Я не обращаю внимания на оскорбление, потому что в этом парне есть что-то особенное.
— Вы журналист?
Его взгляд останавливается на моем левом ухе. Перепрыгивает на правое. Потом вниз, на руки. Затем куда-то поверх моей головы.
— Джесс Кларк. «Юнайтед Стейтс таймс». Раньше я вел блог в Интернете. Возможно, вы слышали обо мне.
Он ждет, пауза затягивается.
Я пытаюсь стряхнуть с себя весь этот сюрреализм.
— Нет, я ничего не слышала ни о вас, ни о «Юнайтед Стейтс таймс». Прошу прощения.
— Она только недавно возникла.
Парень полон наивного энтузиазма.
— Очень многие люди отправились на войну, поэтому не хватает квалифицированных журналистов, а газетчики остались. Они хотят сделать одну большую газету, которая донесет новости до всех, кто пока еще здесь. Так будет проще, говорят они. Я думаю, что тут тайный умысел. Правительство таким образом хочет контролировать новости. Но, поскольку они мне платят за мои репортажи, я впервые снял свое собственное жилье, так что деньги — это неплохо. Теперь учусь готовить. Сегодня утром я приготовил омлет в микроволновке. С зеленым перцем и беконом. По рецепту нужно было ветчину, но бекон мне нравится больше.

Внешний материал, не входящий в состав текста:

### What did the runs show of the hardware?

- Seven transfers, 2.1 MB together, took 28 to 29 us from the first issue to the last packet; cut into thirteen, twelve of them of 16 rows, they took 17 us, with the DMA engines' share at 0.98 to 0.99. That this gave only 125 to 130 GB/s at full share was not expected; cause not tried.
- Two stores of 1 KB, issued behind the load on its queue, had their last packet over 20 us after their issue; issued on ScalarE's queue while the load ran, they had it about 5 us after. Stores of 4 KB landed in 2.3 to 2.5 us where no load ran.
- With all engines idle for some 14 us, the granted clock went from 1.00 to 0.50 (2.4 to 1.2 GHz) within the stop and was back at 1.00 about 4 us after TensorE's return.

Он опять замолкает в ожидании, будто мы играем в шахматы и сейчас мой ход.
— Я тоже предпочитаю бекон.
Он расцветает в широкой улыбке и смотрит на поручень.
— Могу я присесть? Я понимаю, что должен дождаться, когда вы сами предложите, потому что так принято, но я не знаю, сколько придется ждать, пока вы предложите, а стоять в поезде спиной по ходу мне не очень нравится.
В другое время я бы его проигнорировала в расчете на то, что он уйдет прежде, чем начнет досаждать мне по-настоящему, но сейчас все не так, как раньше. Я показываю рукой на сиденье через одно от меня, надеясь, что он сядет там, а не рядом.
Он поступает благоразумно, чопорно усаживаясь через одно место от меня. Его ладони покоятся на обтянутых плотной джинсовой тканью коленях, сумка свисает с плеча.
— Спасибо. Я должен сказать «спасибо», потому что это вежливо.
— Пожалуйста.
— Это тоже вежливо.
Он устремляет взгляд прямо перед собой.
— Я хотел бы кое о чем спросить, если вы не против. Я работаю над материалом, о котором пока никто не знает. Вы, возможно, сочтете меня чокнутым, но это ничего, многие именно так и думают. Даже моя лучшая подруга Регина считает меня сумасшедшим, но меня это не беспокоит, так как она близкий мне человек и к тому же немного странная. Родители тоже считают меня сумасшедшим. Они мне этого не говорят, но я же вижу. Мой отец постоянно сердится на меня за то, что я плохо вожу и не умею играть в футбол, как мои братья. А мама ему на это отвечает: «Не ругай его, он хороший мальчик. Он просто не такой, как они». Я люблю свою маму. Папу я тоже люблю, потому что так и должно быть, родителей нужно любить. Но мне папа не так уж и нравится. Вам нравятся ваши родители?
— Они неплохие люди.
Джесс кивает.
— Около месяца тому назад я просматривал газеты и заметил странную вещь. Раньше я выписывал все главные газеты, чтобы быть в курсе всех самых последних новостей для своего блога. Чтобы быть боеспособным, как говорит мой папа. Правда, теперь уже я не веду блог, потому что все равно ни у кого нет Интернета. Когда газеты приходили, мне нравилось резать их на куски и раскладывать на полу в подвале. Подвал просторный, и почти никто туда не спускается, так что я мог их там разложить и передвигать так, как мне заблагорассудится. Я люблю находить закономерности. И в прошлом месяце я искал возможные закономерности в некрологах. Множество людей умирает, хотя они не должны бы умирать, и все умирают по одной и той же причине. Правда, думаю, больше никто этого не заметил, иначе об этом уже написали бы в газетах, верно?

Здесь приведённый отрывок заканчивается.